MiR-122-5p overexpression attenuates the relaxation function of vaginal smooth muscle cells (SMCs). (A) Morphology of rat vaginal SMCs under an inverted microscope. (B) Length of rat SMCs. (C) Free Ca2+ content in rat vaginal SMCs. (D) The proliferation rate of rat vaginal SMCs measured with a Cell counting kit-8 (CCK8) assay. (E) The apoptosis rate of rat vaginal SMCs with flow cytometry and terminal deoxynucleotidyl transferase-mediated biotinylated UTP nick end labeling (TUNEL) assay. (F) Cyclic adenosine monophosphate (cAMP) concentration and protein kinase A (PKA) activity. (G) mRNA expression levels of vasoactive intestinal peptide receptor 1 (VIPR1), stimulatory G protein (Gs), adenylate cyclase (AC), and PKA. (H) VIPR1, Gs, AC, and PKA protein expression determined by western blotting. Vaginal SMCs were isolated from one rat. All indicators extracted from SMCs were detected three times except for cellular morphology. The results are the mean ± standard error of the mean (SEM) and were analyzed by t-tests. *: P-value<0.05; **: P-value<0.01.

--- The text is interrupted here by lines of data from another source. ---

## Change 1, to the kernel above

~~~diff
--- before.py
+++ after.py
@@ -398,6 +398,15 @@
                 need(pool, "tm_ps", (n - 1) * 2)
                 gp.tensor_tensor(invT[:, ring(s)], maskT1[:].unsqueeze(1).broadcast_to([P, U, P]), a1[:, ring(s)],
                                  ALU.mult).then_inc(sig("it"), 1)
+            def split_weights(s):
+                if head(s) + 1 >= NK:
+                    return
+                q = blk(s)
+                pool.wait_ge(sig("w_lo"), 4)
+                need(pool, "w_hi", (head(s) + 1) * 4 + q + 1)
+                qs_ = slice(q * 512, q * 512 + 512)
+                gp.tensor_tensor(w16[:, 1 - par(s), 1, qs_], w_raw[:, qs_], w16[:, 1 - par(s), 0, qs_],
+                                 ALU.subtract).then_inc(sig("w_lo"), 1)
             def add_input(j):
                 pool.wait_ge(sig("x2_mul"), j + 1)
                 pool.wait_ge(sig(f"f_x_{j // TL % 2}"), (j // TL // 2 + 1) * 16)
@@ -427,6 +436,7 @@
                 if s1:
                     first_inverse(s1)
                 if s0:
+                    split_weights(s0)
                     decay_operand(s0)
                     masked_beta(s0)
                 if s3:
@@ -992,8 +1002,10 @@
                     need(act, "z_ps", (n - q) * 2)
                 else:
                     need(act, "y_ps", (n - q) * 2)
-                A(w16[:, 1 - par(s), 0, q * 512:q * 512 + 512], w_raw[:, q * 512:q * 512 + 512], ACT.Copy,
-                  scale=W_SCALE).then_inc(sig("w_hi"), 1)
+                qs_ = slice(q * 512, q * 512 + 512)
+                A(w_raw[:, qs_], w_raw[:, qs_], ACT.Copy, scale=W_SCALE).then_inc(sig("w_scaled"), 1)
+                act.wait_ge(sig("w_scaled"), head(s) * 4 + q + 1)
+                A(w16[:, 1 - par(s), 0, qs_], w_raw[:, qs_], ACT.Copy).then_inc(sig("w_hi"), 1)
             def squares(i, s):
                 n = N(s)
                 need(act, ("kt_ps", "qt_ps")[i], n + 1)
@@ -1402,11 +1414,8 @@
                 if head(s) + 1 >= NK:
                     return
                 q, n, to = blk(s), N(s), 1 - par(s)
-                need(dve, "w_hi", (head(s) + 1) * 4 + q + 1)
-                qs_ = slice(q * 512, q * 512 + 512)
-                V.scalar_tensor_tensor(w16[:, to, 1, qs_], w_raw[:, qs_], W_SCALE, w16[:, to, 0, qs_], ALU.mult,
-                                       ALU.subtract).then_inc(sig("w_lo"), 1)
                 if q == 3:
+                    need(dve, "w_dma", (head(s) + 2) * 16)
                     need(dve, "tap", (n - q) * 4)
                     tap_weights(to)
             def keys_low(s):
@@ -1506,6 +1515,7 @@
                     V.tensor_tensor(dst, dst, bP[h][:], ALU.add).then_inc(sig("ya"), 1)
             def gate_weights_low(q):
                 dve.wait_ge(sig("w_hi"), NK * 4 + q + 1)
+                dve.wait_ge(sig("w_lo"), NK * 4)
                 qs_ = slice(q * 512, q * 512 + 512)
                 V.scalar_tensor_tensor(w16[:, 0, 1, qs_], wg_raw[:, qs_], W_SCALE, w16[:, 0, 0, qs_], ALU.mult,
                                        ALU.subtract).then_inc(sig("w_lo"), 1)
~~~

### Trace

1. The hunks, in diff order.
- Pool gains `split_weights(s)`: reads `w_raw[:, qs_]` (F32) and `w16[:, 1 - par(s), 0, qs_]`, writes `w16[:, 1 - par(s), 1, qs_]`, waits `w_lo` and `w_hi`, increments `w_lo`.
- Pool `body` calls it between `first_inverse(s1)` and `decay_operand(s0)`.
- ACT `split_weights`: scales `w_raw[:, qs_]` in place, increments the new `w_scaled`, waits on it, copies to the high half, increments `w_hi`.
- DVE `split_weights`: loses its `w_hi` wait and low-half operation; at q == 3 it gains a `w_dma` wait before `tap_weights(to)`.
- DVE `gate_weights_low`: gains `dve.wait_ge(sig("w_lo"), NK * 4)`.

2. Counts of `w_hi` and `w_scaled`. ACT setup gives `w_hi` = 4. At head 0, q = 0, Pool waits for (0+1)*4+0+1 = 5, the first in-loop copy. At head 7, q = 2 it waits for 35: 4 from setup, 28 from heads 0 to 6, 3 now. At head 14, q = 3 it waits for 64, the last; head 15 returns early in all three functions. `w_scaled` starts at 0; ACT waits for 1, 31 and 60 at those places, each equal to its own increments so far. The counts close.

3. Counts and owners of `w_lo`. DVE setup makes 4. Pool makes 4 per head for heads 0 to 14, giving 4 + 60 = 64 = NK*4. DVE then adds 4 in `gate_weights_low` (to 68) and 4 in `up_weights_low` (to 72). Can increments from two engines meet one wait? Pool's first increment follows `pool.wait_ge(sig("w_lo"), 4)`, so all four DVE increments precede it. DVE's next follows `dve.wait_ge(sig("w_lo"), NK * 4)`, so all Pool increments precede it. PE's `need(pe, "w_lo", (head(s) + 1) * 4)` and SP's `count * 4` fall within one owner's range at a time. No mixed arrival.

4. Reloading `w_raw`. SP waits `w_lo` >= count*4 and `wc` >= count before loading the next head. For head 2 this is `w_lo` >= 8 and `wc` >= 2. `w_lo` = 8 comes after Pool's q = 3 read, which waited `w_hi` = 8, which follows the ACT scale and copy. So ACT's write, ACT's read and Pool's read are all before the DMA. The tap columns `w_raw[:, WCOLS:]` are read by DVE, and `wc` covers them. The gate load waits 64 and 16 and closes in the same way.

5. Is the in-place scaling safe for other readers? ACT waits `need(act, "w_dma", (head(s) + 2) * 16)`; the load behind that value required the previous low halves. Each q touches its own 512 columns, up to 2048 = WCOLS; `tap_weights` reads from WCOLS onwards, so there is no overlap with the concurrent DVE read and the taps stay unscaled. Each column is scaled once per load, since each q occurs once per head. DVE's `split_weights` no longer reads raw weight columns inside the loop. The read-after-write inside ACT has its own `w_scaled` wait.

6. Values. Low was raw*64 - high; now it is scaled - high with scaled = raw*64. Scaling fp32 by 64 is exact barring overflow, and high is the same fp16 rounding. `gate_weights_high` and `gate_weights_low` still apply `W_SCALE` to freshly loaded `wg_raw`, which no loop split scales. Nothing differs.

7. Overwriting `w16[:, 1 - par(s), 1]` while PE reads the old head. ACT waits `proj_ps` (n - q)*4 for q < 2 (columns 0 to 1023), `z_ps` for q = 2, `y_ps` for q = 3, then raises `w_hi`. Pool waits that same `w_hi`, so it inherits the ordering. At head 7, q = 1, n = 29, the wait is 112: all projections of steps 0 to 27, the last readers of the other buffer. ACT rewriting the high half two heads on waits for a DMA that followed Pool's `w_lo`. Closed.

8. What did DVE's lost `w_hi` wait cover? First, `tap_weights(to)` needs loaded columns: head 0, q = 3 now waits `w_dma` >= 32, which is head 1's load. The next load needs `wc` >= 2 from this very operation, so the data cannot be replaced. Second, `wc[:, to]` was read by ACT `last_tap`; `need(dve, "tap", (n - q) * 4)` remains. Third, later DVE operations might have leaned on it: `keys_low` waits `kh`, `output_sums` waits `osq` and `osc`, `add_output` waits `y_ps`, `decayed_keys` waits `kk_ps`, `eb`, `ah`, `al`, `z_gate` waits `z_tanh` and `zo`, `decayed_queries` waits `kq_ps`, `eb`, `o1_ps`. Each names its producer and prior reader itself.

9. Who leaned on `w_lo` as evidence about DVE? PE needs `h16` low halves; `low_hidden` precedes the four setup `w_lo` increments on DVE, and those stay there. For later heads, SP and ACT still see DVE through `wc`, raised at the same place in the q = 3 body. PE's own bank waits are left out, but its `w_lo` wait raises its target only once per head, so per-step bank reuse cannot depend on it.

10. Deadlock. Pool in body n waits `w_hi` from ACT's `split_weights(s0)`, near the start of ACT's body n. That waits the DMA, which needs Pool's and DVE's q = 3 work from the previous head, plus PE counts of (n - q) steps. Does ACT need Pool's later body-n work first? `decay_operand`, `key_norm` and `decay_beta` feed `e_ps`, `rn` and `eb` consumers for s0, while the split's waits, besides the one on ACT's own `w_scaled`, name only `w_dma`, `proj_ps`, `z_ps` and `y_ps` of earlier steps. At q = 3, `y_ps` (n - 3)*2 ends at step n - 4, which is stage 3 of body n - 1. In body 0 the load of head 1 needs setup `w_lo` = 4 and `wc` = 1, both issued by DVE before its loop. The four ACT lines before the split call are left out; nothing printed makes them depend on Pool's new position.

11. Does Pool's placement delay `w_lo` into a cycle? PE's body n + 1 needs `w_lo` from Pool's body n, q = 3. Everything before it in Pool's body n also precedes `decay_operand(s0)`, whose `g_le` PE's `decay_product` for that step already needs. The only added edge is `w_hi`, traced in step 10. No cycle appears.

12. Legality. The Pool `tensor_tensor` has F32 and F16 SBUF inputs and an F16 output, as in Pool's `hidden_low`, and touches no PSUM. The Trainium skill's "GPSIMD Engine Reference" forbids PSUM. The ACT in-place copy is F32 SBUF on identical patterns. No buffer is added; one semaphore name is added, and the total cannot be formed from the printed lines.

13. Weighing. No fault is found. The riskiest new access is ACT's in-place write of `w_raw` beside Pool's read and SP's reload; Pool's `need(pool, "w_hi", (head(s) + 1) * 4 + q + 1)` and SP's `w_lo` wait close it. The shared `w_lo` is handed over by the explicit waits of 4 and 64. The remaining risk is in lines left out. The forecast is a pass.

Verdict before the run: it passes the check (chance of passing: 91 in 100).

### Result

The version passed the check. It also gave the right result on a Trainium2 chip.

At the molecular level, the expression level of VIPR1 mRNA was detected after miR-122-5p overexpression. The consequences exhibit that the miR-122-5p overexpression group expressed less VIPR1 mRNA than the NC group (P <0.01). The mRNA expression levels of Gs, AC, and PKA were also lower in the miR-122-5p overexpression group than in the NC group, yet their difference did not achieve statistical significance (Figure 2G). Western blotting was subsequently utilized to detect the expression levels of VIPR1, Gs, AC, PKA protein, and the internal reference GAPDH. Significant differences in the VIPR1 protein level were observed between the miR-122-5p overexpression group and the NC group (P <0.01), but the expression levels of the other proteins were equal (Figure 2H).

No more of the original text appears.